Like many major tech companies involved in AI, Meta is looking to reduce its dependence on Nvidia’s hardware and has taken another step in that direction.
Meta already has its own AI inference accelerator, Meta Training and Inference Accelerator (MTIA), which is tailor-made for the social media giant’s internal AI workloads, especially those that improve experiences with its various products. The company has now shared insights on its second generation MTIA, which significantly improves over its predecessor.
Software stack
This updated version of MTIA, which can handle inference but not training, doubles the compute and memory bandwidth of the previous solution, maintaining a tight fit with Meta’s workload. It is designed to efficiently serve ranking and recommendation models that provide suggestions to users. The new chip architecture aims to provide a balanced mix of computing power, memory bandwidth and memory capacity to meet the unique needs of these models. The architecture enhances SRAM capabilities, enabling high performance even at smaller batch sizes.

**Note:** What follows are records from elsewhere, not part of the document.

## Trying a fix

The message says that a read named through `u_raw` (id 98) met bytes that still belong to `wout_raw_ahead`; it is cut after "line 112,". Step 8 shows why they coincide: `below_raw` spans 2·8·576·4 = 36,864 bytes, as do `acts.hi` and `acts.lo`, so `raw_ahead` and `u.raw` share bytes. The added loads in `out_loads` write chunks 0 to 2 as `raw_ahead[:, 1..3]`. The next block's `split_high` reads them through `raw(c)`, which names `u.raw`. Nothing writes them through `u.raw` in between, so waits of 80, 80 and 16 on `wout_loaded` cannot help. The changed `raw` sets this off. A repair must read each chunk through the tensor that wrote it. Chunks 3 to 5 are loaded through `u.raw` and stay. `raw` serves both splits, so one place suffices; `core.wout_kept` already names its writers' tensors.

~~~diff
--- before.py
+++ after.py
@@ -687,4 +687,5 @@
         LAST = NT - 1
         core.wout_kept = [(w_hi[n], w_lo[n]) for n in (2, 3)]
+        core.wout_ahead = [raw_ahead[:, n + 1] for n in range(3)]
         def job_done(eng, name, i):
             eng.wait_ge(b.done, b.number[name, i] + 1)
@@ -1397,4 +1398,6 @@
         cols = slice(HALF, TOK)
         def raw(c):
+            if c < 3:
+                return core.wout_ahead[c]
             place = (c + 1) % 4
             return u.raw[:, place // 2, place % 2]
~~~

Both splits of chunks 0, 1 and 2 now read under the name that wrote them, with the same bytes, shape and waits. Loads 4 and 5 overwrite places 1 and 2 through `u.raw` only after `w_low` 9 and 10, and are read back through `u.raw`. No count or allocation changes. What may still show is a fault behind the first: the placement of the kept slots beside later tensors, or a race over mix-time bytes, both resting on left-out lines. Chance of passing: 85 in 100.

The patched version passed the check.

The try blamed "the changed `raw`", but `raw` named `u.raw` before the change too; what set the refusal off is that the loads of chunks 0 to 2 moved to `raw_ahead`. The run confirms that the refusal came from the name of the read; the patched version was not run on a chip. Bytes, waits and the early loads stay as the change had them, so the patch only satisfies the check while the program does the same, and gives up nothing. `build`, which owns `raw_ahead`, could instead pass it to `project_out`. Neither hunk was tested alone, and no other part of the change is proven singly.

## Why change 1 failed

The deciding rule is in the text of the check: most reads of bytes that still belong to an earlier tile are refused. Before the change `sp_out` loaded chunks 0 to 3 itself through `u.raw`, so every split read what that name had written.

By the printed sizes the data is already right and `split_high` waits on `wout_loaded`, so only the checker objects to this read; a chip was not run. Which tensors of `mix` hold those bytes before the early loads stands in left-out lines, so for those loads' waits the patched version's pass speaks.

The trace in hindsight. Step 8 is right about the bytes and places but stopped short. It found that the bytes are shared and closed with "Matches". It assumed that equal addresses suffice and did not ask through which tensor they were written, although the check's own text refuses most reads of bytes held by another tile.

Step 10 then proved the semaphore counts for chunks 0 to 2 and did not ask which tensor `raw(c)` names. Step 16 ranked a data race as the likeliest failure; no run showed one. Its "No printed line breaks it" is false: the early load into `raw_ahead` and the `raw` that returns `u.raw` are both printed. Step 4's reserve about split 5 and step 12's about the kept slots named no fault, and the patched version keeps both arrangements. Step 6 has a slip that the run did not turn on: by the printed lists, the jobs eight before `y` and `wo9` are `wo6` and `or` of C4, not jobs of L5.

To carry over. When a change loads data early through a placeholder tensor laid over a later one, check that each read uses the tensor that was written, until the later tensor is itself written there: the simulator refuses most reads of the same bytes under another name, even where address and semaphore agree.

The latest Accelerator consists of an 8×8 grid of processing elements (PEs) that deliver 3.5 times higher compute performance and frugal compute performance that is said to be seven times better than MTIA v1. The progress comes from optimizations in the new architecture around the sparse computing pipeline and the way data is fed into the PEs. Key features include triple the size of local storage, double the on-chip SRAM and 3.5x bandwidth, and double the LPDDR5 capacity.
In addition to the hardware, Meta also focuses on co-designing the software stack with the silicon to synergize an optimal overall inference solution. The company says it has developed a rugged, rack-based system that can accommodate up to 72 accelerators, designed to clock the chip at 1.35 GHz and operate at 90 W.
Among other developments, Meta says it has also upgraded the structure between accelerators, significantly increasing bandwidth and system scalability. The Triton-MTIA, a backend compiler built to generate high-quality code for MTIA hardware, further optimizes the software stack.
The new MTIA won’t have a huge impact on Meta’s roadmap to a future less reliant on Nvidia’s GPUs, but it is another step in that direction.